Needless to say, Bill gave the truck another thorough going over with his own critical eye—and sent me an email that was disappointing. Checking over what had been done by the Tucson mechanic, he found a $5 generic PCV valve for which we had been charged the Toyota price ($25.56), and a Toyota part—a window master switch—which lists for $403.20 but for which we paid $535.71, not counting labor. Also, the intake boot, which was rotten and torn and should have been replaced, had been “repaired” by wrapping it with electrical tape.
Sigh . . .
Is this what so many vehicle owners have to put up with on a day-to-day basis? Not knowing if your mechanic is trustworthy? I know it’s possible to make an honest living as a mechanic because Bill does so, even in a remote one-horse New Mexican town which is (did I mention this?) 500 miles away from a perfectly decent supply of loyal customers in Tucson.
Trust. Notice that once it has been compromised by a single incident, it is essentially gone? One can be pretty certain that a shop does not overcharge on a factory part just once, or install an aftermarket part and charge a factory price for it just once, or bodge a repair just once. It’s like discovering a lie told you by a friend or business associate. Once you have that proof of duplicity you quite rightfully doubt everything.

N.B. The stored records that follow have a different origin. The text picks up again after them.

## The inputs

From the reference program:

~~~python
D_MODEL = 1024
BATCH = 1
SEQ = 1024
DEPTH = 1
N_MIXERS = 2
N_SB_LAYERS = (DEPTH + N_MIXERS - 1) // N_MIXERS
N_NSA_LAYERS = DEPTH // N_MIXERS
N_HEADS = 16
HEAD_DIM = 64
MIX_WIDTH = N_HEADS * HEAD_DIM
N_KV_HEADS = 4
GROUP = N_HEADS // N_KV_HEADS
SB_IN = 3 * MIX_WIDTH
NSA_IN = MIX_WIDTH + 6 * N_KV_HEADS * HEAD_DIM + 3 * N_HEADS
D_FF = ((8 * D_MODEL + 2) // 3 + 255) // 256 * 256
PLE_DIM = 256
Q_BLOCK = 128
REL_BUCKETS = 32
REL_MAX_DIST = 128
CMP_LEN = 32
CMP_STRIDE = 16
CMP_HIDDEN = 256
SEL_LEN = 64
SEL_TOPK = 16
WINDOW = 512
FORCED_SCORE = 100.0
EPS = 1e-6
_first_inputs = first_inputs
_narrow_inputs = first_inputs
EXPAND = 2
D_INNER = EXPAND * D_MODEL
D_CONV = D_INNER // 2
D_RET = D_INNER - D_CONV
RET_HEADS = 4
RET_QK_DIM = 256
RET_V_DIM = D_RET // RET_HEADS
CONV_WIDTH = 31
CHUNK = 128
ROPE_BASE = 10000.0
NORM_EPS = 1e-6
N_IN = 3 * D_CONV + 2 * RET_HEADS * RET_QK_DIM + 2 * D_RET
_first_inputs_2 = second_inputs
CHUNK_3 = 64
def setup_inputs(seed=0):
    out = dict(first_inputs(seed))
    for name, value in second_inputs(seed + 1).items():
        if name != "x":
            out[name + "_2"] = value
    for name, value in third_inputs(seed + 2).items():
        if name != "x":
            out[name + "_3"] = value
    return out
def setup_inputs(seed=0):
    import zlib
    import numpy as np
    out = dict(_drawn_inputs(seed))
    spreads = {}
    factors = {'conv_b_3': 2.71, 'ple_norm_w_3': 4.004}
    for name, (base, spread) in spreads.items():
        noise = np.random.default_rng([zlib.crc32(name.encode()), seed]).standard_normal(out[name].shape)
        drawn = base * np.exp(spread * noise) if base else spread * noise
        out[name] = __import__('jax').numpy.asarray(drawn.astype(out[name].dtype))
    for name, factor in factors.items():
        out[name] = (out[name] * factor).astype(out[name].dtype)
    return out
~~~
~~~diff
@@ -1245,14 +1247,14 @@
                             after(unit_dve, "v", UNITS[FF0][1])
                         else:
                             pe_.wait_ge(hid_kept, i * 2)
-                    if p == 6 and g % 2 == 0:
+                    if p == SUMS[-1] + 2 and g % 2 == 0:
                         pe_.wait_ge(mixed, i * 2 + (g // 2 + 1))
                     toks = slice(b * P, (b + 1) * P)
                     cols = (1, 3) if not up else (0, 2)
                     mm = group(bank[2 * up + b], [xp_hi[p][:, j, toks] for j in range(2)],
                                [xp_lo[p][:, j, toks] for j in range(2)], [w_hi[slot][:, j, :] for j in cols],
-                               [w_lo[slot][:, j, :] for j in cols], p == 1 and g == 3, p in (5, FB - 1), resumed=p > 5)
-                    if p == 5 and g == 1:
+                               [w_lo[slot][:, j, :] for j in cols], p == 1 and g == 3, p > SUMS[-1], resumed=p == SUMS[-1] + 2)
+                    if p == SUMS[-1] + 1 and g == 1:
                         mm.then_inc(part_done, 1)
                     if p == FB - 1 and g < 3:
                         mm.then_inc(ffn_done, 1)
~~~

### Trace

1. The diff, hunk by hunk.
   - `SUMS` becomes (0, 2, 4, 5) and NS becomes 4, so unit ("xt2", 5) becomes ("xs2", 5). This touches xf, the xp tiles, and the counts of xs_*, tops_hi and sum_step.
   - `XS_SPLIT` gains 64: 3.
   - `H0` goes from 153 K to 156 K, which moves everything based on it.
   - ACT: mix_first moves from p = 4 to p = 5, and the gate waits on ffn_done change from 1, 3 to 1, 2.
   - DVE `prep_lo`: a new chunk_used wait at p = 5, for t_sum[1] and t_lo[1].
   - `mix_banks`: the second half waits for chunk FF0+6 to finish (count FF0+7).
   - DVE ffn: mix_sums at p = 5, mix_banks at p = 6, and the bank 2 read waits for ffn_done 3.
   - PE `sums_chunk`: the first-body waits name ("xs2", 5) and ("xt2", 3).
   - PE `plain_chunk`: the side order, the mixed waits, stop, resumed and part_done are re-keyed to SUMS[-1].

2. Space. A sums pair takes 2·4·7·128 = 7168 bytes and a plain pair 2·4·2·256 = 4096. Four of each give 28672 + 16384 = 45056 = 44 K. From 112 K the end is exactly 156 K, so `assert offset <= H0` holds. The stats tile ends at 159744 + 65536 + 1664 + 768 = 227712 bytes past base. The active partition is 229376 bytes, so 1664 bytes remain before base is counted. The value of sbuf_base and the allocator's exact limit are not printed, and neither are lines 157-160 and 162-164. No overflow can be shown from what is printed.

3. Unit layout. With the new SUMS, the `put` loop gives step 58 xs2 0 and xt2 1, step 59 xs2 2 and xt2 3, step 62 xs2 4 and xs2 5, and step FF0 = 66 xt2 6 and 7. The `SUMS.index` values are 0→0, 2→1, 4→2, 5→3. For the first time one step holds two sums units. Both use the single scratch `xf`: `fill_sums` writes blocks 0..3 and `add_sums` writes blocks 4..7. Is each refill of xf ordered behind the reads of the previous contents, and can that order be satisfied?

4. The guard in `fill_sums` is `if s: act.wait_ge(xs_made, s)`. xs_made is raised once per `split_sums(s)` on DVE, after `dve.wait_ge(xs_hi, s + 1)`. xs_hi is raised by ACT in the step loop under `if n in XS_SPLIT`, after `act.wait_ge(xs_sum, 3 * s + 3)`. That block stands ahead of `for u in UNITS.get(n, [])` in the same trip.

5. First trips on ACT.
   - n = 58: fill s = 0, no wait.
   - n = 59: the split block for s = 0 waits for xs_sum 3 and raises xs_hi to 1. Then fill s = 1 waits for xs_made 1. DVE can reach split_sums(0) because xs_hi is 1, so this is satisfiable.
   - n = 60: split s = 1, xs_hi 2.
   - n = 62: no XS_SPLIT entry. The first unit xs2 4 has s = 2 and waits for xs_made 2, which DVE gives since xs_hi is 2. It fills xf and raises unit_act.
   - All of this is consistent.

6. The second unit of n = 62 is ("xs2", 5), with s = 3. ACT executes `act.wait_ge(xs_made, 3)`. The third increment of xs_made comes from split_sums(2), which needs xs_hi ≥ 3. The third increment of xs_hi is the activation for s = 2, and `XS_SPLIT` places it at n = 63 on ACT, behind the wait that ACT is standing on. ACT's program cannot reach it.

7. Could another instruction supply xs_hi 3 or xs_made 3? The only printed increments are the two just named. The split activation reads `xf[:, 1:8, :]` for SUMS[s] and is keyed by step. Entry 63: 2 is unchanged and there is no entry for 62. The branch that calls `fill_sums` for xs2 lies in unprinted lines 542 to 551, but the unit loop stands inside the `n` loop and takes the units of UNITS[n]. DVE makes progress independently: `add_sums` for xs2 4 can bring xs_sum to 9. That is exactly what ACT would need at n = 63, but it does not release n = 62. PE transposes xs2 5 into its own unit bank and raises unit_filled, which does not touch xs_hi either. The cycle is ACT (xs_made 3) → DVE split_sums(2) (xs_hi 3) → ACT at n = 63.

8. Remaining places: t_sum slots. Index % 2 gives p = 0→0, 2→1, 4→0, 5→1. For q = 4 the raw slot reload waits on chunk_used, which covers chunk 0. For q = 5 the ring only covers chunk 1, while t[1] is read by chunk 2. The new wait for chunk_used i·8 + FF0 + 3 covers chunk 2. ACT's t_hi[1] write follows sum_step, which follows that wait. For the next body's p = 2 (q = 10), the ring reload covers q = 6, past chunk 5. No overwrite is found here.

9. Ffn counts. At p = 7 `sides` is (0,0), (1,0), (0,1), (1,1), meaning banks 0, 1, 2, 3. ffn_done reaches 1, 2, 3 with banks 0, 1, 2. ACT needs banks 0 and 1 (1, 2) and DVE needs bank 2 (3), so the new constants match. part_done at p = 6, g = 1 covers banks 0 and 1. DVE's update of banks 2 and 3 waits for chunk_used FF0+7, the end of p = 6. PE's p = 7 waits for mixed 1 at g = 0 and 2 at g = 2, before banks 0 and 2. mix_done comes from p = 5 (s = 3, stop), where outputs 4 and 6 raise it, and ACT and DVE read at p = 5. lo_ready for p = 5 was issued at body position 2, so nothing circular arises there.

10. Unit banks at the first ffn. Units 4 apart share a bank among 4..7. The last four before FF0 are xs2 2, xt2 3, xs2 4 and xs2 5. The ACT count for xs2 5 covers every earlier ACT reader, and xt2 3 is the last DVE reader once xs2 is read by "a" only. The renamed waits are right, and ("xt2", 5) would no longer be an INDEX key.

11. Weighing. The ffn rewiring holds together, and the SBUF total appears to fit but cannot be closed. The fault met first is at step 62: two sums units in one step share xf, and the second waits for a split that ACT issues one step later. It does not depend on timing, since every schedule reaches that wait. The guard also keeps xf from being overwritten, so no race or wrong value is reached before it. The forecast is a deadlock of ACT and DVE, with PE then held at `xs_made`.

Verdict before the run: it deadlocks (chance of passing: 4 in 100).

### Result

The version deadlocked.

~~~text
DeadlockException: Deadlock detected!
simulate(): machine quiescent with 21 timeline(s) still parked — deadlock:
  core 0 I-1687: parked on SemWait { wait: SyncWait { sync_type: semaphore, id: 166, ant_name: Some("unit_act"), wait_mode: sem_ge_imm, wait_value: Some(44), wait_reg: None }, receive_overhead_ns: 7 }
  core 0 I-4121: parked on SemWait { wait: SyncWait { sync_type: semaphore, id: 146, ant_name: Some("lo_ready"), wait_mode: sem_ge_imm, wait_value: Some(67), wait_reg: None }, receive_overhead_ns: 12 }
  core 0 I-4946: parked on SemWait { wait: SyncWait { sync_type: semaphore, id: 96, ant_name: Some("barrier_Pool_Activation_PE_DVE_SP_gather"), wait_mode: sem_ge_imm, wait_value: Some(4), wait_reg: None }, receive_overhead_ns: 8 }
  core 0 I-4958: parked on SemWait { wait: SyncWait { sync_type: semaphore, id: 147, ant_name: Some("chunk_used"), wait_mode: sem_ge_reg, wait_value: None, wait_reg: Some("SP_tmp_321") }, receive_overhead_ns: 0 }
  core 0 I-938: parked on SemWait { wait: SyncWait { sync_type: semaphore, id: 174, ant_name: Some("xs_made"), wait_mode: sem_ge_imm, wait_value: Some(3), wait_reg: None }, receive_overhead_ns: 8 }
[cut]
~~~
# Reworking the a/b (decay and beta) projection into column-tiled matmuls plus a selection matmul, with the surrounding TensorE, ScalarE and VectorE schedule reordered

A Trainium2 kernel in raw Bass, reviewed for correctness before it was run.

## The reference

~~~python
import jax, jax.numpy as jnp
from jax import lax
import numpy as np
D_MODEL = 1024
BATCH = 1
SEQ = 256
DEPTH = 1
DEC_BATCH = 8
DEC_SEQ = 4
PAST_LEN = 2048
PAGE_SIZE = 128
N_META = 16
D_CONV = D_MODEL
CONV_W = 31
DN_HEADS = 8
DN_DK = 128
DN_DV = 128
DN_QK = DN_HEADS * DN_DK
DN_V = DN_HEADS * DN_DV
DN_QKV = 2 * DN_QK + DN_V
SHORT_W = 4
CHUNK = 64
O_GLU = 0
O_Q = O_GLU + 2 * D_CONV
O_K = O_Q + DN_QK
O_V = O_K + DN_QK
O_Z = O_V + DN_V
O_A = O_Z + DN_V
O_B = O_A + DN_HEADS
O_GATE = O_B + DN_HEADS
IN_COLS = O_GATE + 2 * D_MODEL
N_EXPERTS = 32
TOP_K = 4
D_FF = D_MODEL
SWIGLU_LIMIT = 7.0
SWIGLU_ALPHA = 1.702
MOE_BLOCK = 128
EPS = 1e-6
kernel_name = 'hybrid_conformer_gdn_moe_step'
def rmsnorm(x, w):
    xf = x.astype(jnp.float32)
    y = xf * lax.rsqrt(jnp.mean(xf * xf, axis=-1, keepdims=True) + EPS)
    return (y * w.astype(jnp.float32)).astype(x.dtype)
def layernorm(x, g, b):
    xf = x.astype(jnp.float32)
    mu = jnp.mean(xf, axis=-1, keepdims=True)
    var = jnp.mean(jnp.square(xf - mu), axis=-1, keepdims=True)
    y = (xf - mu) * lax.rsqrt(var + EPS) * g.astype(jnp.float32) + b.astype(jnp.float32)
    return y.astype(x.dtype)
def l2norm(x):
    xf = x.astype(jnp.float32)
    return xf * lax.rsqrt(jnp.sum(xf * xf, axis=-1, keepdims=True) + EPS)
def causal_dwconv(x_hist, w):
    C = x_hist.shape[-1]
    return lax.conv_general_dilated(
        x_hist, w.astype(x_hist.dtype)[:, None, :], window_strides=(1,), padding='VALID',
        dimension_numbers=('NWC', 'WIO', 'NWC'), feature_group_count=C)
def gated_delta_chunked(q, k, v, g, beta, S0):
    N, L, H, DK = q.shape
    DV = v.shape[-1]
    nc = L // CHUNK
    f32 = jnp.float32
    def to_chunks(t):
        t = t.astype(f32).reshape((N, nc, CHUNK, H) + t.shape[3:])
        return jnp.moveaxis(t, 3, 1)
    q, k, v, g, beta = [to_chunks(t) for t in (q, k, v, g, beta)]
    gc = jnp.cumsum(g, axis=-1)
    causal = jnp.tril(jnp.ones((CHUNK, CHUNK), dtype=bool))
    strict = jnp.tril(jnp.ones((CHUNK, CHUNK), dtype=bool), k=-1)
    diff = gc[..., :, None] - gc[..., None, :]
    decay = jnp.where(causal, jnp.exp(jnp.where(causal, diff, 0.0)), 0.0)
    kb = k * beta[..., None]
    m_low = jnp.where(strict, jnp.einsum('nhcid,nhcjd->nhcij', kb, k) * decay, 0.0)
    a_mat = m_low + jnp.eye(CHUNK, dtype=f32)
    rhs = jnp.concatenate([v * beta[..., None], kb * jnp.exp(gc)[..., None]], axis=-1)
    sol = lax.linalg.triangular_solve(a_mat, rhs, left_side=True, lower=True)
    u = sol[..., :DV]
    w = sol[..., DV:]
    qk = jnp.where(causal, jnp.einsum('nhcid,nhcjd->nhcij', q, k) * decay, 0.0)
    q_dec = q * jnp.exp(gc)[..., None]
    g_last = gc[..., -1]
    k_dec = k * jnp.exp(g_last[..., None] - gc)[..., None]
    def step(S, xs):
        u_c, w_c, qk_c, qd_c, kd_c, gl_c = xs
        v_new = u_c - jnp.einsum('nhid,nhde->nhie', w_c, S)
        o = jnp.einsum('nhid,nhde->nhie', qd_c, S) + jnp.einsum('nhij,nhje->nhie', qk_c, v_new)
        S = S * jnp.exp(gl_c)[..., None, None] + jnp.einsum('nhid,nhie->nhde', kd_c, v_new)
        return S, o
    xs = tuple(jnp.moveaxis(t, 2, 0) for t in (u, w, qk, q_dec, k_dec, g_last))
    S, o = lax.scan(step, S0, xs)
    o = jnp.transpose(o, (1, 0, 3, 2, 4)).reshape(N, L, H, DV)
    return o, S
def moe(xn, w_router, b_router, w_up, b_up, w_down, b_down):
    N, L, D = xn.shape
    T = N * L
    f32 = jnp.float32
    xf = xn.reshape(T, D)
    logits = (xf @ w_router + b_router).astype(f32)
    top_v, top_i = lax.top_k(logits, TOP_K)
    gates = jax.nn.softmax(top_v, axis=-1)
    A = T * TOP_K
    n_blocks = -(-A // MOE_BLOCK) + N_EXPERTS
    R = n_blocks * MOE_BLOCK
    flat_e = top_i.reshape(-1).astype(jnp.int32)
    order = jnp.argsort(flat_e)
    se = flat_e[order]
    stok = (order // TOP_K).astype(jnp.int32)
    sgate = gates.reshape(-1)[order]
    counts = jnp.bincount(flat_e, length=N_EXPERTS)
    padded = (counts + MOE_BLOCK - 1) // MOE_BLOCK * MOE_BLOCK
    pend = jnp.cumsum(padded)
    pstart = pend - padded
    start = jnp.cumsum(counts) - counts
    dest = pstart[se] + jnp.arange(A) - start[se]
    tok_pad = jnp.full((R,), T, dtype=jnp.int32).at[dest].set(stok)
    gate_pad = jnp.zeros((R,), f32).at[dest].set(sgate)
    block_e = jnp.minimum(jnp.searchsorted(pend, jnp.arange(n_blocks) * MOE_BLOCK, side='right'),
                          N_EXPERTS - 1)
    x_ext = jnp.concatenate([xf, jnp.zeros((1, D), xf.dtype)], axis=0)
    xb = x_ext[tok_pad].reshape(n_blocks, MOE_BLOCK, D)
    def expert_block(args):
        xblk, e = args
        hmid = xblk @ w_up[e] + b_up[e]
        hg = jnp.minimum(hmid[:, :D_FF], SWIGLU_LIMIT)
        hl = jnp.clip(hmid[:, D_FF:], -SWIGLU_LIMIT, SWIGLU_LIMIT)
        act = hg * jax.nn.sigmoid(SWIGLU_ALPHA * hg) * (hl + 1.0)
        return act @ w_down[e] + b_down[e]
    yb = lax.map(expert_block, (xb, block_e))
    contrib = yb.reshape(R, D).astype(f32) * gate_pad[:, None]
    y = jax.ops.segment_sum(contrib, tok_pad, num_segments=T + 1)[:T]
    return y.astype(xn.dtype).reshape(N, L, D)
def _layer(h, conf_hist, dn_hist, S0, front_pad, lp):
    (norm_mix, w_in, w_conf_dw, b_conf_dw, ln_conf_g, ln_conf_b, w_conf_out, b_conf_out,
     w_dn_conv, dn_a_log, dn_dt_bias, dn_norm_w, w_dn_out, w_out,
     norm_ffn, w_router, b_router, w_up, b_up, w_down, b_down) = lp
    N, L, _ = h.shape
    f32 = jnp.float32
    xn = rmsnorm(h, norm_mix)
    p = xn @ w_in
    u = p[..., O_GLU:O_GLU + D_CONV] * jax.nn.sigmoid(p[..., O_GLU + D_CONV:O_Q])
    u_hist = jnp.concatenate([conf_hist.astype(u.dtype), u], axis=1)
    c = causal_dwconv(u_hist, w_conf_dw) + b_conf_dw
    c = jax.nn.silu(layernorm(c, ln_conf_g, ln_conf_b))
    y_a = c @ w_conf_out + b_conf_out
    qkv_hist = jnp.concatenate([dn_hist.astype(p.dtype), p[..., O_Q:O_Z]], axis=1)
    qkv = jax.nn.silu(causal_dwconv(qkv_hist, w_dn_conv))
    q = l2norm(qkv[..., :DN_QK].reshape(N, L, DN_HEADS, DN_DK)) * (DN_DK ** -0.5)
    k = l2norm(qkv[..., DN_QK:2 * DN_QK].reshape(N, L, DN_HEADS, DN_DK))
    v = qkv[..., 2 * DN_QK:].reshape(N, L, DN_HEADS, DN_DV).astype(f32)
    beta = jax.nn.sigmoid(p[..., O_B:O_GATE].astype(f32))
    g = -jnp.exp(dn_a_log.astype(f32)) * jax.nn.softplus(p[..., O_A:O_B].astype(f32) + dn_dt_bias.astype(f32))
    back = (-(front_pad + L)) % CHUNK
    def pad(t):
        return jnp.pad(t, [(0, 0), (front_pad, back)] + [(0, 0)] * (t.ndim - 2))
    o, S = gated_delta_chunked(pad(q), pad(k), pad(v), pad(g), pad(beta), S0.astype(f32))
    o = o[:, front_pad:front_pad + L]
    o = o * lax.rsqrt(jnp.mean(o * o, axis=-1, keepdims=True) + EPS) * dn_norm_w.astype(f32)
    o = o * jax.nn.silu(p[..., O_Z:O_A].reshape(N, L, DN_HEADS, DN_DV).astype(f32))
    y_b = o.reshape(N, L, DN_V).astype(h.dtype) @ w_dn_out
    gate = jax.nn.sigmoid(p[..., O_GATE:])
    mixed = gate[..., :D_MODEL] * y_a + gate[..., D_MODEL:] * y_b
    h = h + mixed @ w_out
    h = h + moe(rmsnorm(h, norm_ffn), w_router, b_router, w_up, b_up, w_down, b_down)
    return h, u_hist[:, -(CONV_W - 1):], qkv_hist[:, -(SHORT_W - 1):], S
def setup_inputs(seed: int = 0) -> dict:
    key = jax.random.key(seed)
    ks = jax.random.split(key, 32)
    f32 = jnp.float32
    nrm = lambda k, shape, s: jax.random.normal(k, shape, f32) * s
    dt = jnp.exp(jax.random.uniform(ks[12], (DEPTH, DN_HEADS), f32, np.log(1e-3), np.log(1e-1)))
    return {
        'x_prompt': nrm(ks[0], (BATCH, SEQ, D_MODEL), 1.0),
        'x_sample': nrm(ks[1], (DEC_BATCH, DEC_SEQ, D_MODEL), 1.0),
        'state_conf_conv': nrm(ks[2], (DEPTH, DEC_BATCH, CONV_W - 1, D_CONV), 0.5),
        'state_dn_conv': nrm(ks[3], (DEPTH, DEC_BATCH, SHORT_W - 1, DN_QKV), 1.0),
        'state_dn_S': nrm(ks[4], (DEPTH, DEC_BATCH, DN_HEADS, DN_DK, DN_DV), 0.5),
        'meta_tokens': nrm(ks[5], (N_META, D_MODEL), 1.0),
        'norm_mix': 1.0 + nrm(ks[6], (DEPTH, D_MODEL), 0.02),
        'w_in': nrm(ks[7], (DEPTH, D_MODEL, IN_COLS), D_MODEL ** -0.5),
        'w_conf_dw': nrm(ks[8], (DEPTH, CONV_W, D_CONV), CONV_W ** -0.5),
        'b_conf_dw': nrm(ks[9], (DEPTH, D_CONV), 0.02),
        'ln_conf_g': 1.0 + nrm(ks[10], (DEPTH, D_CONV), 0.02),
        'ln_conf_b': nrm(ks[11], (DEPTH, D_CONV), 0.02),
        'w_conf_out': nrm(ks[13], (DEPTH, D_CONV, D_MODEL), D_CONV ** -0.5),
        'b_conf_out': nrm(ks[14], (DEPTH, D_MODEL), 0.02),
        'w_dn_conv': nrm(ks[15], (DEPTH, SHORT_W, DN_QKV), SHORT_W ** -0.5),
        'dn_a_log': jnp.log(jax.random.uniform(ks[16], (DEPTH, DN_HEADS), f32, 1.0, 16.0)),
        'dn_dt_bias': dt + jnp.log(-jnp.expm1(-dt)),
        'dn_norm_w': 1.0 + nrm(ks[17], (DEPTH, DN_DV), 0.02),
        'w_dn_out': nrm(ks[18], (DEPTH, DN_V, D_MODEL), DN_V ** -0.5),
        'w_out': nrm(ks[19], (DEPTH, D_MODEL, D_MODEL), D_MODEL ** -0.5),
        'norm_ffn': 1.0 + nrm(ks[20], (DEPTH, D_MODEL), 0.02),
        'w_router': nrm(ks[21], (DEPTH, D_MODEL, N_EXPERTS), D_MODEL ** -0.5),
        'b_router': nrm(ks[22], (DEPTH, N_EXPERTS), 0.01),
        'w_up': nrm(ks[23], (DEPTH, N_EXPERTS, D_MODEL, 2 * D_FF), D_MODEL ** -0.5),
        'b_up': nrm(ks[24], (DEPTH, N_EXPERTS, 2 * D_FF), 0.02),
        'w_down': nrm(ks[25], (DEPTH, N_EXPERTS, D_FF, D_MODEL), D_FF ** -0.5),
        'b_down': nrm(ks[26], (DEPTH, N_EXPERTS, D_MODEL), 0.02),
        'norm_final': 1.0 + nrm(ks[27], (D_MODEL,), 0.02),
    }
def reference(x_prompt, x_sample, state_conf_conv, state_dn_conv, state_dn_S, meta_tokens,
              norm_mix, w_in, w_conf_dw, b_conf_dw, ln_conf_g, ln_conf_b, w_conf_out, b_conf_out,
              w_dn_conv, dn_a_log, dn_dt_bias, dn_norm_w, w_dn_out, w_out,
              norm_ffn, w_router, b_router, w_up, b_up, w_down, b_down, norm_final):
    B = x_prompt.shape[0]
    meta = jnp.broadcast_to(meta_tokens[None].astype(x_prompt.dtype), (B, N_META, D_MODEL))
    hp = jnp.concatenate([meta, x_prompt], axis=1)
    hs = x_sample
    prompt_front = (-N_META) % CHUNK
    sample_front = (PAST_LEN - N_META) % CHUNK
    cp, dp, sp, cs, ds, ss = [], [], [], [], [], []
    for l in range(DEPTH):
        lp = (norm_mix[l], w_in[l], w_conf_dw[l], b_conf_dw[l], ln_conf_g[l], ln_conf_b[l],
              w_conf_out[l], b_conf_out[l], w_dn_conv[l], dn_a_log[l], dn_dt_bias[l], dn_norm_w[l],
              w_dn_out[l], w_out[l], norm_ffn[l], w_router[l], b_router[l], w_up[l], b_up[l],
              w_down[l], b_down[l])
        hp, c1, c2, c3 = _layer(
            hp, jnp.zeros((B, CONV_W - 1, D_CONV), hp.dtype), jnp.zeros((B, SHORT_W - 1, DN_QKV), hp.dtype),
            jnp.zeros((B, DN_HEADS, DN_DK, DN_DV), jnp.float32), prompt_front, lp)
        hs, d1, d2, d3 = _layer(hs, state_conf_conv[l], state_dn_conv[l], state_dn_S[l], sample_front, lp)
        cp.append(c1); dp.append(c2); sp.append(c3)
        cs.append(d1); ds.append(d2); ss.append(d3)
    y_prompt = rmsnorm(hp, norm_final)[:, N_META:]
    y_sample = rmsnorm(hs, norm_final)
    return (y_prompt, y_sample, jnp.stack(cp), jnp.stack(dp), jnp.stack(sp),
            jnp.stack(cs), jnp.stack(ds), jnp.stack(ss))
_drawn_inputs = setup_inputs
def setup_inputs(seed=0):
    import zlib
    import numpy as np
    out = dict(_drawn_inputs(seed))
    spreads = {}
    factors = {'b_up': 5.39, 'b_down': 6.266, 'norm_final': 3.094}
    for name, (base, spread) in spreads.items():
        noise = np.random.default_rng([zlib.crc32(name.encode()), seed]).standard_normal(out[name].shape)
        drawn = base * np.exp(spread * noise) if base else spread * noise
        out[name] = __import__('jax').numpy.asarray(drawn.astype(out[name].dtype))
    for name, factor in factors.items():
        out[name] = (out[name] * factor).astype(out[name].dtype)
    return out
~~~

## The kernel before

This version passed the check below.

Fortunately the diesel mechanic who takes care of our Ford F350 has proven to be not only competent but honest to a fault. But a 50-percent success ratio is nothing to brag about. In the meantime, I wonder if I lodge enough false complaints about Bill Lee on Yelp, he’ll lose business in Farmington and have to move back here?
Decisions . . .
It was getting late in the afternoon of what had been a long day driving down the west coast of Tasmania. We were exhilarated but looking forward to camp, sundowners, and dinner.
We had two choices. Our map showed a developed campground near Zeehan, just a few minutes away. We’d found these surprisingly nice in Tasmania, with decently spaced sites and good facilities—not bad for a transit stay as we needed. We could be set up and relaxing with plenty of daylight left.
However, the map also showed an intriguing spot on the coast called Trial Harbor, about 25 kilometers down a winding road. But it would add at least an hour to the day, and while our map indicated there was camping available, it gave no further information. We’d have to chance that there would be a spot left.
How often have many of us faced similar dilemmas? It was a close call, but the coast beckoned, so we turned off the C249 and headed west. The road was convoluted but, at first, surfaced, and it immediately dived into a verdant eucalyptus forest. There was a heart-stopping moment when an echidna ambled out in front of us and the Troopy’s brakes—all disc but still less than superb—barely spared the spiny little thing as it did a slow U-turn and waddled back into the undergrowth. Then we broke out into open hills fringed with massive forests blanketing the slopes. The surface turned to gravel, and with zero opposing traffic we wound our way into shaded ravines and out and up again under fast-moving clouds.
The detour had already proven its worth, but then we turned a corner, topped a rise, and beheld the Southern Ocean stretched in front of us, surprisingly only 50 meters below. Whitecaps hyphened the sea into distant windblown salt mist—sail west from here and your next landfall would be Tierra del Fuego; head south and only icebergs would prevent you running into Antarctica.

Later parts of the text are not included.